The number of children aborted in this country since 1973 is approaching the population of France. Our glorification of youth stops short of despising the elderly, a dishonor that horrifies billions of people around the world. We produce, consume, and export so much pornography as to turn part of the Internet into a worldwide sewer. Half our marriages end in divorce. Human embryonic stem cell research threatens to turn human life at its most elemental and vulnerable into a commodity. Far more citizens in our country will die this year from firearms than will die in the entire Iraq war, even if it lasts a decade (http://en.wikipedia.org/wiki/Gun_violence_in_the_United_States). A dark gravity is pulling us toward some unthinkable abyss.

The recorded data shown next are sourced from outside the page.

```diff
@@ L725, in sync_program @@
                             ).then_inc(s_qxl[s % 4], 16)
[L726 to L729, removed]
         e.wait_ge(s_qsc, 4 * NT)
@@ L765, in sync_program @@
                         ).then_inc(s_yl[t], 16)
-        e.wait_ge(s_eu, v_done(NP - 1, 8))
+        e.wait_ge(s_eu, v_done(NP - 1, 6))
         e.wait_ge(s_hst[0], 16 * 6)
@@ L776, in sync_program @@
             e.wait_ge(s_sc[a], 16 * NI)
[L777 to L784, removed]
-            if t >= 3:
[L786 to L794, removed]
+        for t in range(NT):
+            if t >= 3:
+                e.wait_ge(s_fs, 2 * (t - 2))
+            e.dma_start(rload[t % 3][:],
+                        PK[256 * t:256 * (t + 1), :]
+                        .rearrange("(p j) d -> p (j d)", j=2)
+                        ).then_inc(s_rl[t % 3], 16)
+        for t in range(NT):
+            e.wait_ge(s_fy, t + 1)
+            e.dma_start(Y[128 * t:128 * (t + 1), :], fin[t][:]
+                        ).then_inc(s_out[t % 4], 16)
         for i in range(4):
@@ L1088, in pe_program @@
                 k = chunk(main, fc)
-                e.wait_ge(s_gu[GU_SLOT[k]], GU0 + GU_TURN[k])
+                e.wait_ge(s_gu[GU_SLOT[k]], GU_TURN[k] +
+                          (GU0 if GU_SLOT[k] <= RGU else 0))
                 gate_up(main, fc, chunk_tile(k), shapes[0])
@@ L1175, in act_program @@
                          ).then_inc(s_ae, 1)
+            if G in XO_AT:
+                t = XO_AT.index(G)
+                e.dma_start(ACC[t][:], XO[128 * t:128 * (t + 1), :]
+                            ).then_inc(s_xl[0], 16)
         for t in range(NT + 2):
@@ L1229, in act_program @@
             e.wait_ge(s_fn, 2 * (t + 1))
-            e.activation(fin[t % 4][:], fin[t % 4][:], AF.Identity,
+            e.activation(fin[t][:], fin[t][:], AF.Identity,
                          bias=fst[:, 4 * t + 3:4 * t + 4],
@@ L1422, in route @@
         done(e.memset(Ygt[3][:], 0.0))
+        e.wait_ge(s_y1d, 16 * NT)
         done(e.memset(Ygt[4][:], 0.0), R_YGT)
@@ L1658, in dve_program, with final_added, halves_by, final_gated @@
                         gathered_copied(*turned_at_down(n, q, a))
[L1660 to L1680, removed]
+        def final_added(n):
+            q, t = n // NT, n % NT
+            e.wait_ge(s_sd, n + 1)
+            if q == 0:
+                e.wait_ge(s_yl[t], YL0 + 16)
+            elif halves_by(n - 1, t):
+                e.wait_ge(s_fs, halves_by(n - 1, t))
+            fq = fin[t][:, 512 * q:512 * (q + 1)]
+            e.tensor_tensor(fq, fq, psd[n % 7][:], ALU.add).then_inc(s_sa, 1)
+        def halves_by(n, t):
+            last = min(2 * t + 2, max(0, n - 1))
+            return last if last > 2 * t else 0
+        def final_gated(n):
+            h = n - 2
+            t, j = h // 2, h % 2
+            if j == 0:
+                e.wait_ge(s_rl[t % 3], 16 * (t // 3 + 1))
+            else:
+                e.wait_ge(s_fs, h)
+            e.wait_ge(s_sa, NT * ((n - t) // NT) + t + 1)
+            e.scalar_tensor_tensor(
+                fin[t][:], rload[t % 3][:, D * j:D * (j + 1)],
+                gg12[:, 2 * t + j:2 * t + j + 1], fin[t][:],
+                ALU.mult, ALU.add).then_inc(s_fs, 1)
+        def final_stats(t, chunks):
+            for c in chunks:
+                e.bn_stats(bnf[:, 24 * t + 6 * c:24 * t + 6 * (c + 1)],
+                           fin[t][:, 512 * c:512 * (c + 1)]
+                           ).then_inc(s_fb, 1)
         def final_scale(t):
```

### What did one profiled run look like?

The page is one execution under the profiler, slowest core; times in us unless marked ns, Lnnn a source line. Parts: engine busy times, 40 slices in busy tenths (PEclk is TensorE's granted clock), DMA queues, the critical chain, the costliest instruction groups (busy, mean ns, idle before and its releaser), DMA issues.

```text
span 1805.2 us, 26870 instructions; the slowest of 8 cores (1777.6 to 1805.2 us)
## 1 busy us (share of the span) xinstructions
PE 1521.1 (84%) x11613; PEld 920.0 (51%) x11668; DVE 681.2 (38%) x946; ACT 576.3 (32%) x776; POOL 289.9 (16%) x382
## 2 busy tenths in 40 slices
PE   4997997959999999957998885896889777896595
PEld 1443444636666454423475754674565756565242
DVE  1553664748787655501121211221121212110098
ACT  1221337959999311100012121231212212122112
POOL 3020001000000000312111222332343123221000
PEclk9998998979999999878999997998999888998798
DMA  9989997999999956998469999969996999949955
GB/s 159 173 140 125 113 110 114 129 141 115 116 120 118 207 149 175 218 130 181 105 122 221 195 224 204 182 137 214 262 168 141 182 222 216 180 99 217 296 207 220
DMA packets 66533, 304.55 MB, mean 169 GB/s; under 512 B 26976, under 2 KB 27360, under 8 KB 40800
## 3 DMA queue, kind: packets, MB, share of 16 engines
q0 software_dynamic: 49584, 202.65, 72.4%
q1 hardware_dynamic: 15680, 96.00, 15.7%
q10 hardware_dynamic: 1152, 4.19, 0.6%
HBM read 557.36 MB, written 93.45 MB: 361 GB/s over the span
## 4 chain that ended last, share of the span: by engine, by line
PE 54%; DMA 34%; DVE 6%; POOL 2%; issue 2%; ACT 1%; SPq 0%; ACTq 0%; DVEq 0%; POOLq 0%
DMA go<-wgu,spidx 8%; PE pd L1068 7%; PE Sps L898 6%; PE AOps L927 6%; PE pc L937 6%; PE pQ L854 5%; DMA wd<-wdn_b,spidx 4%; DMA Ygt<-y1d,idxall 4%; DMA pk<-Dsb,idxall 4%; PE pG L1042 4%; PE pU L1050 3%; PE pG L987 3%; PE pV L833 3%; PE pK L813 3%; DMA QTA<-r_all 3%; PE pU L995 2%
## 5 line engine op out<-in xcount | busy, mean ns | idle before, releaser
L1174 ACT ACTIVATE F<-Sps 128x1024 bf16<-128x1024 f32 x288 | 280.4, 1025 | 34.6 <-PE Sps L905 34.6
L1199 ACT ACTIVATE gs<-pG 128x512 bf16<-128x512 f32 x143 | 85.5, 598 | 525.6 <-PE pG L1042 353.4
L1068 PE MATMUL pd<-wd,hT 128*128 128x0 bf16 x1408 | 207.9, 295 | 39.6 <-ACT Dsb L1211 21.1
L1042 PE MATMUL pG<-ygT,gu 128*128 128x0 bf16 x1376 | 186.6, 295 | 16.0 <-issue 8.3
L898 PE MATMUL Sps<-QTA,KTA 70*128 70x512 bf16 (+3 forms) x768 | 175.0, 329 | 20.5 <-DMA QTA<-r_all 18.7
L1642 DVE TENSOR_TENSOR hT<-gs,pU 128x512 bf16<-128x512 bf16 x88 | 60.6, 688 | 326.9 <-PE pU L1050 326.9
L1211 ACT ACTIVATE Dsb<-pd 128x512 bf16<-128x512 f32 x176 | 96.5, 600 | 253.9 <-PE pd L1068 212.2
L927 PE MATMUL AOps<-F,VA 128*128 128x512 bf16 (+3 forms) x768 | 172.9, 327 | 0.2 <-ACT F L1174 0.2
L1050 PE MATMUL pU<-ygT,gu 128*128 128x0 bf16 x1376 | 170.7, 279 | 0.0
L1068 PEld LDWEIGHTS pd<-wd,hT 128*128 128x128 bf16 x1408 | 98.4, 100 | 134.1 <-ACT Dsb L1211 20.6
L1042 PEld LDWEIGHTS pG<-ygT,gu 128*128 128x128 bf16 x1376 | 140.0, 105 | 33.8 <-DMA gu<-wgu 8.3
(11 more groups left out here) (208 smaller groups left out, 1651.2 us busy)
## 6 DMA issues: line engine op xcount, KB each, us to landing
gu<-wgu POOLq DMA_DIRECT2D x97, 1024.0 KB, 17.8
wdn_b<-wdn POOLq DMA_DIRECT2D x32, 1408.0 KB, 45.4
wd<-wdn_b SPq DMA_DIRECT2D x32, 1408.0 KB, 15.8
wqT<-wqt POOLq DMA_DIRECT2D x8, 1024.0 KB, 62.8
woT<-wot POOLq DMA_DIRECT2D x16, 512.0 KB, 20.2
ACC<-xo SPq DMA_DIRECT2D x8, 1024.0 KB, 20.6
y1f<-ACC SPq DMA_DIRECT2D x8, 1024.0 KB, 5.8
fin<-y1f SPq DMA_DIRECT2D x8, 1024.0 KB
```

Of course, this does not tell the whole story of the United States. But if this country is "the last best hope of earth" and if many other nations are in greater disarray, are we not right to hope for the Second Coming of Christ? Earth needs outside help.
This hope doesn't mean that we stick our heads in the sand and ignore the world around us. Among this congregation you will find people engaged in the politics of Delaware, Katrina relief efforts, public and private education at every level, creating wealth that lifts people out of poverty, and much more. But we all pray, "Thy kingdom come," because we know that human effort alone will not save the world from violence, poverty, disease, ignorance, and spiritual darkness.
The Church alone keeps the Second Coming of Christ as a live option for human hope. Many of you grew up in the Church, and you drifted away. Come back to the Church. Come back to Christ. The power that resurrected Christ is at work here.